Karina Shah, 6, has spent her life living with a Chromosome 8p abnormality, a rare chromosomal disorder.

There are 200 known cases in the world.

Human cells ordinarily have 23 pairs of chromosomes, but in Karina's case, the eighth pair of chromosomes has a section that is missing, another section duplicated and flipped around. This causes cognitive delays or impairment, low muscle tone, and many other health concerns.

Karina and her courageous family have been on a mission to learn as much as they can about the disorder.

Of Friday, the Shah family and more than 60 families from across the globe came together for the first-ever conference for patients with some type of rearrangement of their Chromosome 8p.

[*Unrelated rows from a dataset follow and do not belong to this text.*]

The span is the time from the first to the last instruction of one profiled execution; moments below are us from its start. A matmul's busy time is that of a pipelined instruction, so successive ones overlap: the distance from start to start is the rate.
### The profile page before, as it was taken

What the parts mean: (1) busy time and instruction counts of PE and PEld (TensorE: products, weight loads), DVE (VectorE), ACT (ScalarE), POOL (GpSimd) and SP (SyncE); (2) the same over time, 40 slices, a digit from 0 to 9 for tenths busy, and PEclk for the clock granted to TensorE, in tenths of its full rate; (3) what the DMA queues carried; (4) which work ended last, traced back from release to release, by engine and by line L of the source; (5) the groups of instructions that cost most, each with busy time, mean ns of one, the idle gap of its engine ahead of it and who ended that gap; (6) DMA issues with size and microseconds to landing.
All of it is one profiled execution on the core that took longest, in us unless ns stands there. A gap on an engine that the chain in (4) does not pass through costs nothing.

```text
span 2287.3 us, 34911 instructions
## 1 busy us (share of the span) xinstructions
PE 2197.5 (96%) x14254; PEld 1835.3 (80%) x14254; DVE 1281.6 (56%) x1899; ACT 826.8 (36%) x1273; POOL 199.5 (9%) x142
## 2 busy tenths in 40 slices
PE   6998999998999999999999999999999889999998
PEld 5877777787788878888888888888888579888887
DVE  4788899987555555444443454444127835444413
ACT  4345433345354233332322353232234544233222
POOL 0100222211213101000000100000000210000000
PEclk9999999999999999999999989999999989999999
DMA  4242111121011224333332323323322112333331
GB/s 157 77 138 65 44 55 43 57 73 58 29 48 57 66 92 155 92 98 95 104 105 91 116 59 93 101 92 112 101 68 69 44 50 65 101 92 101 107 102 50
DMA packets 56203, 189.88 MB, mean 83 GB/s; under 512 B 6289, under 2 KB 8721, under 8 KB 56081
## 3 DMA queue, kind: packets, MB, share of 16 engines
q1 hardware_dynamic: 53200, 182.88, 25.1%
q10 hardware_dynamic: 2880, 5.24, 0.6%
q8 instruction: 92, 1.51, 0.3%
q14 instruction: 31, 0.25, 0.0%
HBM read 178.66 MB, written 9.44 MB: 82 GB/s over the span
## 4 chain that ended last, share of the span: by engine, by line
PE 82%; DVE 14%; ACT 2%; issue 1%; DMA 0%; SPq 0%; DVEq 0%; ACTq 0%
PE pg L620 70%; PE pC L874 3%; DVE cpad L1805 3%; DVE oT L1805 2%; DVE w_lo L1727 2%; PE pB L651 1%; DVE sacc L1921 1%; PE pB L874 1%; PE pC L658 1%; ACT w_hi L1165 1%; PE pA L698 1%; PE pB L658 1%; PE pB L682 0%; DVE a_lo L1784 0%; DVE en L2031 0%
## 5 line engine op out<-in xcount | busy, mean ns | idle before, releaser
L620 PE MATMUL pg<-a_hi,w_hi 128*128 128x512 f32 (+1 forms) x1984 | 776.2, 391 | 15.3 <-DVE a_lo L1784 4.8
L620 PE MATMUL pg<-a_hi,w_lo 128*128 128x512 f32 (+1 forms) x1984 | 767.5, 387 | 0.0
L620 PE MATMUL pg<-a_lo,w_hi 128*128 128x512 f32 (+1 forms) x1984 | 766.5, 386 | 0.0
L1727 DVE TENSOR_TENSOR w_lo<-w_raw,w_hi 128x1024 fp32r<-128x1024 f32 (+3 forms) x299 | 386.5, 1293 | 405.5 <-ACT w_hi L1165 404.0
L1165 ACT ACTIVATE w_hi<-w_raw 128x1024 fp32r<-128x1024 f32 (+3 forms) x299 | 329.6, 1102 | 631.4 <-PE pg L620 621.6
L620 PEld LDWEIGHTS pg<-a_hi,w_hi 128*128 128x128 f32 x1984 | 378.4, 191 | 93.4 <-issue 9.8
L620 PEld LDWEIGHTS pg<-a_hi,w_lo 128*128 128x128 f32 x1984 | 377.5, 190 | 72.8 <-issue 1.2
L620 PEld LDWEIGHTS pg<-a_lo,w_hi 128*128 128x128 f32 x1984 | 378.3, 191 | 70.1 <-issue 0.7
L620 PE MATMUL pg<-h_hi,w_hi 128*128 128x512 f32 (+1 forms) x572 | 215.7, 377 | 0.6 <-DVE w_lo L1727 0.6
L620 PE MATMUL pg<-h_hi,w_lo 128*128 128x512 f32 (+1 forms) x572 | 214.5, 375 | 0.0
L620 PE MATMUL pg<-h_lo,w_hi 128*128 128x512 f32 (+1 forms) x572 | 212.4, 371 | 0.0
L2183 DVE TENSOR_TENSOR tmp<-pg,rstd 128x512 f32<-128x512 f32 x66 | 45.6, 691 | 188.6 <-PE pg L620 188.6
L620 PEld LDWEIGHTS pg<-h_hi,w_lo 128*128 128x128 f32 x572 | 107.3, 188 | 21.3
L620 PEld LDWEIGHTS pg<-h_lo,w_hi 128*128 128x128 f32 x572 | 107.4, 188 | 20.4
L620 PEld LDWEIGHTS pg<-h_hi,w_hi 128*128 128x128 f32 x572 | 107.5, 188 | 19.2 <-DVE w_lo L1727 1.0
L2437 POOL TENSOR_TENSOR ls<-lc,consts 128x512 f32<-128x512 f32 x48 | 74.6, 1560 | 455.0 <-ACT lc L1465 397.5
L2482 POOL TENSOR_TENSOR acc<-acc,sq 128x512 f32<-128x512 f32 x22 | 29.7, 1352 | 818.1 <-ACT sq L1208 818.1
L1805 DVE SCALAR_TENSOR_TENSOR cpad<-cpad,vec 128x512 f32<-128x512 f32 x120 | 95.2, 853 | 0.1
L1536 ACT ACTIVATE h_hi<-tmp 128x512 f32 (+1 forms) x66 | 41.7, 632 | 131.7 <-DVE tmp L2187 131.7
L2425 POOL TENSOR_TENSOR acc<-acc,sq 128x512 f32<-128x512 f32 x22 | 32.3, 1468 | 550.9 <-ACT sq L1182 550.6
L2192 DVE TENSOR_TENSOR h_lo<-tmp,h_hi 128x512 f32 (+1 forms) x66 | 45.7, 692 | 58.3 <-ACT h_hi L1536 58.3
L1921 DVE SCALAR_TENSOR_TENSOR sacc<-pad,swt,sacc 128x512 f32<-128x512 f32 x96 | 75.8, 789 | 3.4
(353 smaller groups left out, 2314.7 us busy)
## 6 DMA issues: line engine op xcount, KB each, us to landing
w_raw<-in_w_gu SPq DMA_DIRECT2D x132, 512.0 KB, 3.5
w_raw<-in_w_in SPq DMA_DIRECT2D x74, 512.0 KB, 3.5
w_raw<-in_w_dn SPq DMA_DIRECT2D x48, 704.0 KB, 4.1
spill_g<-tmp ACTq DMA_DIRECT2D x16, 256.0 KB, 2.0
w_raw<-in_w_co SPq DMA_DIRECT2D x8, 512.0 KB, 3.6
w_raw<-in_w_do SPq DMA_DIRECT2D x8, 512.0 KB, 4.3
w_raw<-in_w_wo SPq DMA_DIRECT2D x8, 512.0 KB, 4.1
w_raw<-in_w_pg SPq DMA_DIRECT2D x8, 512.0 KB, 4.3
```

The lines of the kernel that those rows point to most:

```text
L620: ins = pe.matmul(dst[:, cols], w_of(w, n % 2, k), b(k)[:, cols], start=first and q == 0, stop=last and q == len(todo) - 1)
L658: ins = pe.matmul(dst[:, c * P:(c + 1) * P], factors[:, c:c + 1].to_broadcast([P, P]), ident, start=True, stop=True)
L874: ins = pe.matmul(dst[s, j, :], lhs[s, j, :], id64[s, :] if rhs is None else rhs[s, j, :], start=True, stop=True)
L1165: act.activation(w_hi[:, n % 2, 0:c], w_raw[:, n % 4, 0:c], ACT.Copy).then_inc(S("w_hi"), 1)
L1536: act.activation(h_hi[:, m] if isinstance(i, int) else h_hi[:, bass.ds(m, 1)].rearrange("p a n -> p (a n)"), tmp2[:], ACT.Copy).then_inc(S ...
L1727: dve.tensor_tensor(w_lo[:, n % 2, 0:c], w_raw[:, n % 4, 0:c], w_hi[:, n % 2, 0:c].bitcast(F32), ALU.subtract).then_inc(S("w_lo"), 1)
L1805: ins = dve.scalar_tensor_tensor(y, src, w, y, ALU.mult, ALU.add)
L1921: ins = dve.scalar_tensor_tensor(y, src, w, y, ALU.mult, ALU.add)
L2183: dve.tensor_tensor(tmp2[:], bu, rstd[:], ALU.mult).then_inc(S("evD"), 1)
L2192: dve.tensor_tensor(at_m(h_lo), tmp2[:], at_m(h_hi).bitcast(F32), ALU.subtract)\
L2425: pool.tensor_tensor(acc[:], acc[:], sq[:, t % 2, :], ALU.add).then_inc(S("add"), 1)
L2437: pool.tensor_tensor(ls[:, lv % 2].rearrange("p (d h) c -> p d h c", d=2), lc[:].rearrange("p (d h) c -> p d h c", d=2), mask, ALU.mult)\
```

"Even if something wasn't to come from the end of it all, we've all met each other and we've actually learned from each other so that in itself is a therapy," said Julienne Donnely, whose son, Juan, has a Chromosome 8p abnormality.

Only a handful of doctors across the globe have studied the disorder, so the Shah family took it upon themselves to create the non-profit Project 8p, which aims to fund new research programs to do more research on Chromosome 8p.

The doctors in the new research program will publish their findings by the end of this year, which the families hope will bring them one more step closer to understanding the disorder.